* _WHAT NEEDS TO BE DONE_:
Search the material for "cycle" and show all lines that contain it.

+ + +

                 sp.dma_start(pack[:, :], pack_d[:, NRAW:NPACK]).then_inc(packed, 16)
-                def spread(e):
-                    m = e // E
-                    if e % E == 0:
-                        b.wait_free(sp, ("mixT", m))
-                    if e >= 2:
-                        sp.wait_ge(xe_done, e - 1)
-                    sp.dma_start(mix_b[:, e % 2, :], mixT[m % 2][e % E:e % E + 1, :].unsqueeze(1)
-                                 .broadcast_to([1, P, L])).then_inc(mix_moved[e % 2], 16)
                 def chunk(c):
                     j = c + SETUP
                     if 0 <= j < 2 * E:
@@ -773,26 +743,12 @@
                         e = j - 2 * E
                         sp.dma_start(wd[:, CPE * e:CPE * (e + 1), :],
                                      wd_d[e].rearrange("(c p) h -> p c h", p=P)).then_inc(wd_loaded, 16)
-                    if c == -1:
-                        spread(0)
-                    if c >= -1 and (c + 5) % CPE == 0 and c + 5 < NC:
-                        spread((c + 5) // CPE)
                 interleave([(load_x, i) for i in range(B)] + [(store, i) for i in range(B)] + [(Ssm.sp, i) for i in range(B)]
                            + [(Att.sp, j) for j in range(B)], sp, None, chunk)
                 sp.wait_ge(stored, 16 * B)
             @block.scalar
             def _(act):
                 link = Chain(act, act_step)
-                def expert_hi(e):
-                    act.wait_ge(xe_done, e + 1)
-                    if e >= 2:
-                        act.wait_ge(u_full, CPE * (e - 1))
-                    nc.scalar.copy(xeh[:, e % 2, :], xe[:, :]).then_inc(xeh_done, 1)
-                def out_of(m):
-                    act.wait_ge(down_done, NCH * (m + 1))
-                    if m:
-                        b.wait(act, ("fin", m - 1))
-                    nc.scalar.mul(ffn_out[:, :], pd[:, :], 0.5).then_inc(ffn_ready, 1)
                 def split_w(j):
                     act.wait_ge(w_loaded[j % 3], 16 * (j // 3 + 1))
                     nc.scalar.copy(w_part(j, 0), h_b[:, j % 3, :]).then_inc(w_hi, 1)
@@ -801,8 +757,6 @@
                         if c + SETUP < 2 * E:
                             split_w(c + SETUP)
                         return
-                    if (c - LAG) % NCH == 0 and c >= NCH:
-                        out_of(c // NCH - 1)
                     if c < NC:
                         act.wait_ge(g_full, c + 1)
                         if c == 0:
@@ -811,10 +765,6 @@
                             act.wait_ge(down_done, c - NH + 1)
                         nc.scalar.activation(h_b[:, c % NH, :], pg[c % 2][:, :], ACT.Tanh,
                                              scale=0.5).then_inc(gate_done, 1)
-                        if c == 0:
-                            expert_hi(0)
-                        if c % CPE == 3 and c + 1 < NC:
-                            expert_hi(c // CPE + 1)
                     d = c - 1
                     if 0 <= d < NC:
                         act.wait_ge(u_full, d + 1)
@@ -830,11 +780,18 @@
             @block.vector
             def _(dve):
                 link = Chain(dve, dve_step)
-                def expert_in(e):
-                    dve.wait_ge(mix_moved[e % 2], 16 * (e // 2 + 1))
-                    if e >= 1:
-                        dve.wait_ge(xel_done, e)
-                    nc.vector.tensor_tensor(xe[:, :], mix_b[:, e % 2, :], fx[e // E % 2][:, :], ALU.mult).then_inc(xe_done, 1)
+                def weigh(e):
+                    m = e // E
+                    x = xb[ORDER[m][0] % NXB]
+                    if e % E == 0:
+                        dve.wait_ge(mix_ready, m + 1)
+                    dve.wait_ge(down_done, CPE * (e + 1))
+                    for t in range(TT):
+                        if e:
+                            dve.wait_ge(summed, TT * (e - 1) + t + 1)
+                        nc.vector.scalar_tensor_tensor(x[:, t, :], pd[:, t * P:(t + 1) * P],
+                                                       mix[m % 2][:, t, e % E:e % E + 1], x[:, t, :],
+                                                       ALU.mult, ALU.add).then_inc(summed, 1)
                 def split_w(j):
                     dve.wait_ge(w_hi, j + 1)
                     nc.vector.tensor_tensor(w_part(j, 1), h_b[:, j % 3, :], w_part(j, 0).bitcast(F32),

+ + +

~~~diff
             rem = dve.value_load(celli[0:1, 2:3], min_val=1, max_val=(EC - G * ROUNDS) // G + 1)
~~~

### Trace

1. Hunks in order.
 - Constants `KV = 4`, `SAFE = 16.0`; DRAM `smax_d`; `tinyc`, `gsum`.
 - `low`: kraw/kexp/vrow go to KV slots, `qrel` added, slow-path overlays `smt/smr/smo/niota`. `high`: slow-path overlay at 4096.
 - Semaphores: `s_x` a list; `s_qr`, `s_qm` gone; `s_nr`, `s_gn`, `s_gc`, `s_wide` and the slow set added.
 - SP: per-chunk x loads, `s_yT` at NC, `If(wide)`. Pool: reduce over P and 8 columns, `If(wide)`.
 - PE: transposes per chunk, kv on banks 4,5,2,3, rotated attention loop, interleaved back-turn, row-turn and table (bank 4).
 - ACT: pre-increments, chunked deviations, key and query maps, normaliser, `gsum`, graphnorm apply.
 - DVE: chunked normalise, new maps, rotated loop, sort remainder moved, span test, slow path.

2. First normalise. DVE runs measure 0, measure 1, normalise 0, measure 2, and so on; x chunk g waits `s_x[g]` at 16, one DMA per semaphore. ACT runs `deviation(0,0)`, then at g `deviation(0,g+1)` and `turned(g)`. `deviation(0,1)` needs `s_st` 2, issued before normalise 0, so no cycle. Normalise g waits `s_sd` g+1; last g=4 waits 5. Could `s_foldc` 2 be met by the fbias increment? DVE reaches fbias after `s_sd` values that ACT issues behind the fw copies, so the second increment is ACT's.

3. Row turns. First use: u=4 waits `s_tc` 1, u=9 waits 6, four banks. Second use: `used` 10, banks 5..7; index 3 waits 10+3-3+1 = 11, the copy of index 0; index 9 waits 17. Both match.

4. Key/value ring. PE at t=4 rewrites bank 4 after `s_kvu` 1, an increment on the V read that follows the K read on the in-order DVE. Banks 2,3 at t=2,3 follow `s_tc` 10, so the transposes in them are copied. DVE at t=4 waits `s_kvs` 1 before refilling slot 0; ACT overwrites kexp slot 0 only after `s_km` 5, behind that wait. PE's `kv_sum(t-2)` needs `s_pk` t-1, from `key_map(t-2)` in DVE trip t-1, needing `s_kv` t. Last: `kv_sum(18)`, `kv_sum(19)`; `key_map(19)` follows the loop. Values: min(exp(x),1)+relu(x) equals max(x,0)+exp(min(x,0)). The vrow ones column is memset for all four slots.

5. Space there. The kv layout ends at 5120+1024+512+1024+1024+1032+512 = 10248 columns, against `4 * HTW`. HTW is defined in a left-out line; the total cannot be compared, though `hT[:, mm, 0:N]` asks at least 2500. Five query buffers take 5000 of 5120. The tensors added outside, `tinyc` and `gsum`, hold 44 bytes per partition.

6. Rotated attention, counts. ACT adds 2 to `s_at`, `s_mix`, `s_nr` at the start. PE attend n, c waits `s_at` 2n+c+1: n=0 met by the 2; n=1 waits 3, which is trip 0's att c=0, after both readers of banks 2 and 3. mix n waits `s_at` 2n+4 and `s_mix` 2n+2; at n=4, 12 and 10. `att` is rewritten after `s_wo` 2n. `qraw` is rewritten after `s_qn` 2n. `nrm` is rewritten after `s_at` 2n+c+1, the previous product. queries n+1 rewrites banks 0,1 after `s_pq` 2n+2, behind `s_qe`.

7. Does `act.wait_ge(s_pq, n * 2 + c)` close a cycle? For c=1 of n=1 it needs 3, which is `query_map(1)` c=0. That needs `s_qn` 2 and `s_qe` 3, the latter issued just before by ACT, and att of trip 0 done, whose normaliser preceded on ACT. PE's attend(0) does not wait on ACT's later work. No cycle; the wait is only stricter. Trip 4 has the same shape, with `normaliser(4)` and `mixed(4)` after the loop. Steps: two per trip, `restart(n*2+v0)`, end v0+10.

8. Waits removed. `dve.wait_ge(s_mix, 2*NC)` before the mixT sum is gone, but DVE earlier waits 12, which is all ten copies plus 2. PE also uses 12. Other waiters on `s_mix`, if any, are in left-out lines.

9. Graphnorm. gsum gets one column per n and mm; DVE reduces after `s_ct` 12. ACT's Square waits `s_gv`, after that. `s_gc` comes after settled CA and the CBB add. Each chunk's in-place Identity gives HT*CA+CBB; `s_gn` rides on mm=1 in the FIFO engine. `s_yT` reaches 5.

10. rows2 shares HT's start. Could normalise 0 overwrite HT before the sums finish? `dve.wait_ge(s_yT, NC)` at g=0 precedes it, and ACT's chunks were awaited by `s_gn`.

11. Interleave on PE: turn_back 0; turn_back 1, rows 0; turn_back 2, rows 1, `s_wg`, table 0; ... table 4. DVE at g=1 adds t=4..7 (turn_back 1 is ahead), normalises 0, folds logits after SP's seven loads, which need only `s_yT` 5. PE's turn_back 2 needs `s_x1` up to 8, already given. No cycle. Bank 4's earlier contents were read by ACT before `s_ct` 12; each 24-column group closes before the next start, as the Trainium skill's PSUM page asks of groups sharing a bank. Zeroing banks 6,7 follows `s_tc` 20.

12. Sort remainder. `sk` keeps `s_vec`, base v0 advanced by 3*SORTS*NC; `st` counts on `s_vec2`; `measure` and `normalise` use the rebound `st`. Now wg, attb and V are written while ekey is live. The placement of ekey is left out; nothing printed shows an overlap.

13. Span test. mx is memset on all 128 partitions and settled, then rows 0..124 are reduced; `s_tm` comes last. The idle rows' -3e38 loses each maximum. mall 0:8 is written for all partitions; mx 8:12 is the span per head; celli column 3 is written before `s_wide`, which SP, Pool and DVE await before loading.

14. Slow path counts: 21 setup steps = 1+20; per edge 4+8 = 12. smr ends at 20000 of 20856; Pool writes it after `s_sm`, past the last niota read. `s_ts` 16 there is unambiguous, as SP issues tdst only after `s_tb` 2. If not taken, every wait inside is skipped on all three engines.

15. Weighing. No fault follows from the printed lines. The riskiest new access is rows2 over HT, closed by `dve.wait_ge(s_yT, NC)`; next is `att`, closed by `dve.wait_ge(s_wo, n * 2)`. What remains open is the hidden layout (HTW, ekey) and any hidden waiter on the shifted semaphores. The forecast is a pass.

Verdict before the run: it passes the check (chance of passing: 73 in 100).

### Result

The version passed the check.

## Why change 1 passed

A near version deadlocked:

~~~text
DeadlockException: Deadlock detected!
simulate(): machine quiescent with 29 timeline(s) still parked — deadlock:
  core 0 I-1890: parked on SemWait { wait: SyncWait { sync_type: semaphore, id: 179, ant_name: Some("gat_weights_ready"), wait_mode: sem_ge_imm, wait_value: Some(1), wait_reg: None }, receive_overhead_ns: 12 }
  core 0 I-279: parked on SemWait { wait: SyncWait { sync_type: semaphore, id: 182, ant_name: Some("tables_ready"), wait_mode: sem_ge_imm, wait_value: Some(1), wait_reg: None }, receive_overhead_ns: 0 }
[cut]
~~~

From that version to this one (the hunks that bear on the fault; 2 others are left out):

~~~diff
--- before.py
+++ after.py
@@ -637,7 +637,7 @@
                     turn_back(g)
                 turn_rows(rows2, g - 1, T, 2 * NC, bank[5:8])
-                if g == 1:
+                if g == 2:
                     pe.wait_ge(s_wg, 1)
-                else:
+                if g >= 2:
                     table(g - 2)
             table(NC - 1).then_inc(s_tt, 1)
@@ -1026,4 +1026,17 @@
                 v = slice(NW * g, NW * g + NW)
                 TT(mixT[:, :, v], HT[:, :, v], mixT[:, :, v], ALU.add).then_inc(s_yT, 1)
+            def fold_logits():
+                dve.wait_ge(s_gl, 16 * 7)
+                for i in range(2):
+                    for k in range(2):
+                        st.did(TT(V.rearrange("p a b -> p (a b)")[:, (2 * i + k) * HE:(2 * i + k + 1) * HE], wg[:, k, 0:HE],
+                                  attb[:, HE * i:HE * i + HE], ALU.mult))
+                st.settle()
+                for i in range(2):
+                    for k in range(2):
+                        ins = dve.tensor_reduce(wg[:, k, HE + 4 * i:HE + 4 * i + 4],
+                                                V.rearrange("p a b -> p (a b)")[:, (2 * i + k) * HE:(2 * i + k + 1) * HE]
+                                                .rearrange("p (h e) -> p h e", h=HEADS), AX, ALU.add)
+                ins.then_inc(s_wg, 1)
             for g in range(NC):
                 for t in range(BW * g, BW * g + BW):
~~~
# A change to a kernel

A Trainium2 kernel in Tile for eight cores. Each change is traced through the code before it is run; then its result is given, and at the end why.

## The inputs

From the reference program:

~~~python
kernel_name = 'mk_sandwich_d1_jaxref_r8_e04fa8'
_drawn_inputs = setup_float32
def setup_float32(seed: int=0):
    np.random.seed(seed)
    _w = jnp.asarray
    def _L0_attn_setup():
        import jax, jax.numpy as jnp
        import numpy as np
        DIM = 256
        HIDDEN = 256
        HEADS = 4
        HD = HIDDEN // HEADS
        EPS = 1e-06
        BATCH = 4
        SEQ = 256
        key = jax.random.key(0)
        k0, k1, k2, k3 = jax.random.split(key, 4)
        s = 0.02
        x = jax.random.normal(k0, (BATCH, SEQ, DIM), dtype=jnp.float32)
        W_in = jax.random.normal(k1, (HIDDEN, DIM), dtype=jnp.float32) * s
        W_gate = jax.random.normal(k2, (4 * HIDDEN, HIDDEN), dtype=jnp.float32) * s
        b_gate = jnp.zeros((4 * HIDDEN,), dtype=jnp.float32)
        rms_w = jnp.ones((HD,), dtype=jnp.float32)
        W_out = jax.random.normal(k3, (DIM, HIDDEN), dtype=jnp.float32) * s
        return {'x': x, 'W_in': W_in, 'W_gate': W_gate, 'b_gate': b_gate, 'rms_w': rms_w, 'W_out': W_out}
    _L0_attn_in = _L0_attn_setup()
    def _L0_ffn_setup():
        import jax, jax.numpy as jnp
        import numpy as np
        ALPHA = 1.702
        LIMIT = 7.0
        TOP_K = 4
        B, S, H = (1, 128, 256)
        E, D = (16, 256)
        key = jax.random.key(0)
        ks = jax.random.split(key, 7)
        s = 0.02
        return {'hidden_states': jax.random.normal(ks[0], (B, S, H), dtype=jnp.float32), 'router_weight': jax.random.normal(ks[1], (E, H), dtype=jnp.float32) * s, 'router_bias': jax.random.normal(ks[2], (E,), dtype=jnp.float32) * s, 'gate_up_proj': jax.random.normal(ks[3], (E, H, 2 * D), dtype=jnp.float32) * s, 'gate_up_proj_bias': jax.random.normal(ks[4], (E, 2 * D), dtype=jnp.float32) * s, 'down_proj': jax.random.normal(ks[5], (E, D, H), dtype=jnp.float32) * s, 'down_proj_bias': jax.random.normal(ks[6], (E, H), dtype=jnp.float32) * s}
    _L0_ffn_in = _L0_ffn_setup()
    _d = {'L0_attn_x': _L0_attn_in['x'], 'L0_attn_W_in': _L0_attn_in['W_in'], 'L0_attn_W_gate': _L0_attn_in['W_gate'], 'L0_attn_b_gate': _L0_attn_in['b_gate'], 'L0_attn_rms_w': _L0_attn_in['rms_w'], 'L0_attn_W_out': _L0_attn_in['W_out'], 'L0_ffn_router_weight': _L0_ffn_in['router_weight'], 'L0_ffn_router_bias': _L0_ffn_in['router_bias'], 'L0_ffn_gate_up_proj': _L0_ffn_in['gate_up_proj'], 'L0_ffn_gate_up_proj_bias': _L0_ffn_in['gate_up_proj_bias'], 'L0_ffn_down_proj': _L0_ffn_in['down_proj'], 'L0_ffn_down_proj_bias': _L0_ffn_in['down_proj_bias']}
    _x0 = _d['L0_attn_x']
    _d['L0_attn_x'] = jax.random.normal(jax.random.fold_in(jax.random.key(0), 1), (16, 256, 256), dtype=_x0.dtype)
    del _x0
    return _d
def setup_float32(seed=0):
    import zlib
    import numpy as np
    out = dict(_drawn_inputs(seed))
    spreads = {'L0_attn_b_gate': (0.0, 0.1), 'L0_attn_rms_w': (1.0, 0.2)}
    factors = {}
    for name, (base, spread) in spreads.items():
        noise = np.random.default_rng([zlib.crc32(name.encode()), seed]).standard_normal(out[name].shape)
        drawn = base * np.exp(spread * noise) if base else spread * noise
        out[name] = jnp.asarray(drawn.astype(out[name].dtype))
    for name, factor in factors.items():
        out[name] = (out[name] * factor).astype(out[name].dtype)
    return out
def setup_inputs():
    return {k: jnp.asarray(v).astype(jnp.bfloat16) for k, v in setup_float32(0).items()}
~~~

+ + +

* _THE ANSWER_:
2. First normalise. DVE runs measure 0, measure 1, normalise 0, measure 2, and so on; x chunk g waits `s_x[g]` at 16, one DMA per semaphore. ACT runs `deviation(0,0)`, then at g `deviation(0,g+1)` and `turned(g)`. `deviation(0,1)` needs `s_st` 2, issued before normalise 0, so no cycle. Normalise g waits `s_sd` g+1; last g=4 waits 5. Could `s_foldc` 2 be met by the fbias increment? DVE reaches fbias after `s_sd` values that ACT issues behind the fw copies, so the second increment is ACT's.
7. Does `act.wait_ge(s_pq, n * 2 + c)` close a cycle? For c=1 of n=1 it needs 3, which is `query_map(1)` c=0. That needs `s_qn` 2 and `s_qe` 3, the latter issued just before by ACT, and att of trip 0 done, whose normaliser preceded on ACT. PE's attend(0) does not wait on ACT's later work. No cycle; the wait is only stricter. Trip 4 has the same shape, with `normaliser(4)` and `mixed(4)` after the loop. Steps: two per trip, `restart(n*2+v0)`, end v0+10.
11. Interleave on PE: turn_back 0; turn_back 1, rows 0; turn_back 2, rows 1, `s_wg`, table 0; ... table 4. DVE at g=1 adds t=4..7 (turn_back 1 is ahead), normalises 0, folds logits after SP's seven loads, which need only `s_yT` 5. PE's turn_back 2 needs `s_x1` up to 8, already given. No cycle. Bank 4's earlier contents were read by ACT before `s_ct` 12; each 24-column group closes before the next start, as the Trainium skill's PSUM page asks of groups sharing a bank. Zeroing banks 6,7 follows `s_tc` 20.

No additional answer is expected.